Sounds like Salem

My dad reminded me the other day of the trip we made to the Salem Witch Museum when he was going to school in Boston. I was about 10-years-old and the part I remember the most about the experience was that I was hoping for something Disney, and instead it was disappointingly historical.

Dad mentioned the tests they did during the Salem Witch trials to determine if someone were a witch.  Things like putting a rock on your chest.  If it crushed you, you were exonerated and if not, you were killed as a witch. 

We look at that and wonder how people could allow things like that to happen, and yet it is a theme that has been repeated throughout history:  The Inquisition. French Revolution. The Nazi's. McCarthy. And the odd thing is that in the beginning, if we listen to the rhetoric, the people who are searching out witches begin sounding noble in their quest. It is always about safety and protection with a healthy dose of why people should fear the ones being sought out. 

History shows us that it never plays out that way.  The witch hunt promises safety and peace, but delivers cruelty to innocents.

Last week, I walked up to the counter at a drug store and a man coming from the opposite direction accidentally stepped in front of me.  He looked up apologetically and started to step back but I smiled and waved him forward.  He was only holding a chapstick. I was holding enough items that it was going to take awhile. He nodded appreciatively and smiled back.

The clerk eyed him suspiciously. It was obvious the man worked outdoors.  He was a little sunburned--maybe wind burned--and his English wasn't very good. (In fact, I don't think he spoke English at all.) The clerk's annoyance was obvious from the beginning.  When the man handed him a ten dollar bill from his pocket the clerk said: "This is one of the old ones. I don't even know if I should take this."  With much disgust, the clerk put it in the register.  He looked at me conspiratorially when I stepped to the counter and said, "It is probably counterfeit."  I told him that I seriously doubted it.  After all, if I were going to all the trouble to make counterfeit money I would definitely be doing it in denominations higher than tens.

The man glared at me and finished the transaction.

If you watch the news, you are probably aware of what has been happening in Arizona. And the thing is that the rhetoric is based in reality.  Stop drug trafficking, safety for policemen, protect our borders... No one wants the violence of Tiajuana, Juarez or Durango on our soil. In those cities kidnappings and murders are at cop drama levels.  And yet, there is the witch hunt.

To be fair, there is ignorance fueling the debate.  Most Americans believe it is possible to immigrate here from Mexico legally.  If it were, people would pursue that route.  After all, saving money to pay a coyote to take you across and the actual journey of getting here is treacherous. People die doing it every year.

But the legal methods aren't even possible in a lifetime. The waiting list is around 30 years.  For those who are here, if they didn't get real papers through amnesty in the Reagan era, it is likely they've been bilked out of thousands by an immigration attorney, had a short-term marriage with a citizen or have fake papers altogether.  All of this for first-generation immigrants working at fast food jobs, construction sites, as nannies... For people living in low-rent apartments trying to protect barely running cars in a place where tow trucks look for expired stickers so they can impound them and sell them at auction.  (Can you imagine prioritizing $65 for annual registration when you only make $7.25 an hour?)
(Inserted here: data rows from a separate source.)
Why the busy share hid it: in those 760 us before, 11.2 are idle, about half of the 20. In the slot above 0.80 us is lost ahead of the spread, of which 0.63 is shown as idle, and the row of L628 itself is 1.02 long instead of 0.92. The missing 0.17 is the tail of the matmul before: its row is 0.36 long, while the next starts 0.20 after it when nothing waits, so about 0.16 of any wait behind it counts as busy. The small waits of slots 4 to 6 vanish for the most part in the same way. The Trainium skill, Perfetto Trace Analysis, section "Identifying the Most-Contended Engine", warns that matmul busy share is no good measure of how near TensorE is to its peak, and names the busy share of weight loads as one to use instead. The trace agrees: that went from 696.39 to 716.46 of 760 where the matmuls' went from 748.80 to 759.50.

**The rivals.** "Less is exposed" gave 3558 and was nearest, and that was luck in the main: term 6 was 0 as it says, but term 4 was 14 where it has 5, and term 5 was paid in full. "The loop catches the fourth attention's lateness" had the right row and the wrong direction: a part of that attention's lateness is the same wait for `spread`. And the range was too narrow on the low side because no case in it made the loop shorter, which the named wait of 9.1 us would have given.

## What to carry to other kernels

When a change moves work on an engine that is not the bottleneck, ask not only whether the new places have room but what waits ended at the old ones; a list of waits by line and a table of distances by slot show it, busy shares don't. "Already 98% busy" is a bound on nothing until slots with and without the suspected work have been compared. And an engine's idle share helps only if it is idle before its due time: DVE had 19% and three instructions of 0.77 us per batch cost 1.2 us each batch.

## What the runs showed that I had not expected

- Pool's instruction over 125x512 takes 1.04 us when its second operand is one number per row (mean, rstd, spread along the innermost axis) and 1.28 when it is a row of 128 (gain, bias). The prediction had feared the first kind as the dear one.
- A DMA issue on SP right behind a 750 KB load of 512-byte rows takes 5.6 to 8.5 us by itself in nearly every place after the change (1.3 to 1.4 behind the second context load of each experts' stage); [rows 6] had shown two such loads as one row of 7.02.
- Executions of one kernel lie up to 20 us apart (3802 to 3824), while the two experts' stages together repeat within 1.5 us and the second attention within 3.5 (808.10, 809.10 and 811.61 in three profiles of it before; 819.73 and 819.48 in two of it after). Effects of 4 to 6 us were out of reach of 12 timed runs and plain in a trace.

I am angry that a system that is so broken can't be fixed. That the millions being paid into fake social security numbers incentivize leaving it broken.  I'm angry that the only solution on the table seems to be to round people up and ship them back. But I think I'm more angry that we have so many living in our country who are treated like the man at the drugstore counter.  And I fear the language of the witch hunt...

We don't have to extend citizenship to all. But we do need a system in place that acknowledges that there are poor people gambling on "Give me your tired, your poor, Your huddled masses yearning to breathe free,
The wretched refuse of your teeming shore. Send these, the homeless, tempest-tost to me..."


Unknown said...

I love this article! If you'd give me permission, I'd love to post it as a guest Blog and a Facebook message. What do you think?

Email me if you like at
Warm Regards,
Stacy Tilney
Salem Witch Museum

D Herrod said...


One argument I have heard from many in Florida against illegal immigrant is absolutely unfounded. The argument is this. That more that 50% of those in prison are illegal Mexican immigrants. Every person I have heard use this authoritatively questions a federal government study. I doubt this study even exist because the department of corrections considers Hispanics white.

Sorry for the rant I know it is slightly off topic.

Cathy_H said...

Not off topic at all, Dee.

Rodger said...

The border between the US and Mexico is unique in that there is no other place in the world where such a wealthy nation shares a long border with such a poor one. Saying shut the border, enforce the law, and round up and deport will never work. The cost to do that would be too great in money and human suffering and fail in the end. People were migrating back and forth between what is today Mexico and the US for thousands of years before these countries existed and will continue to do so long after the current border structures are gone.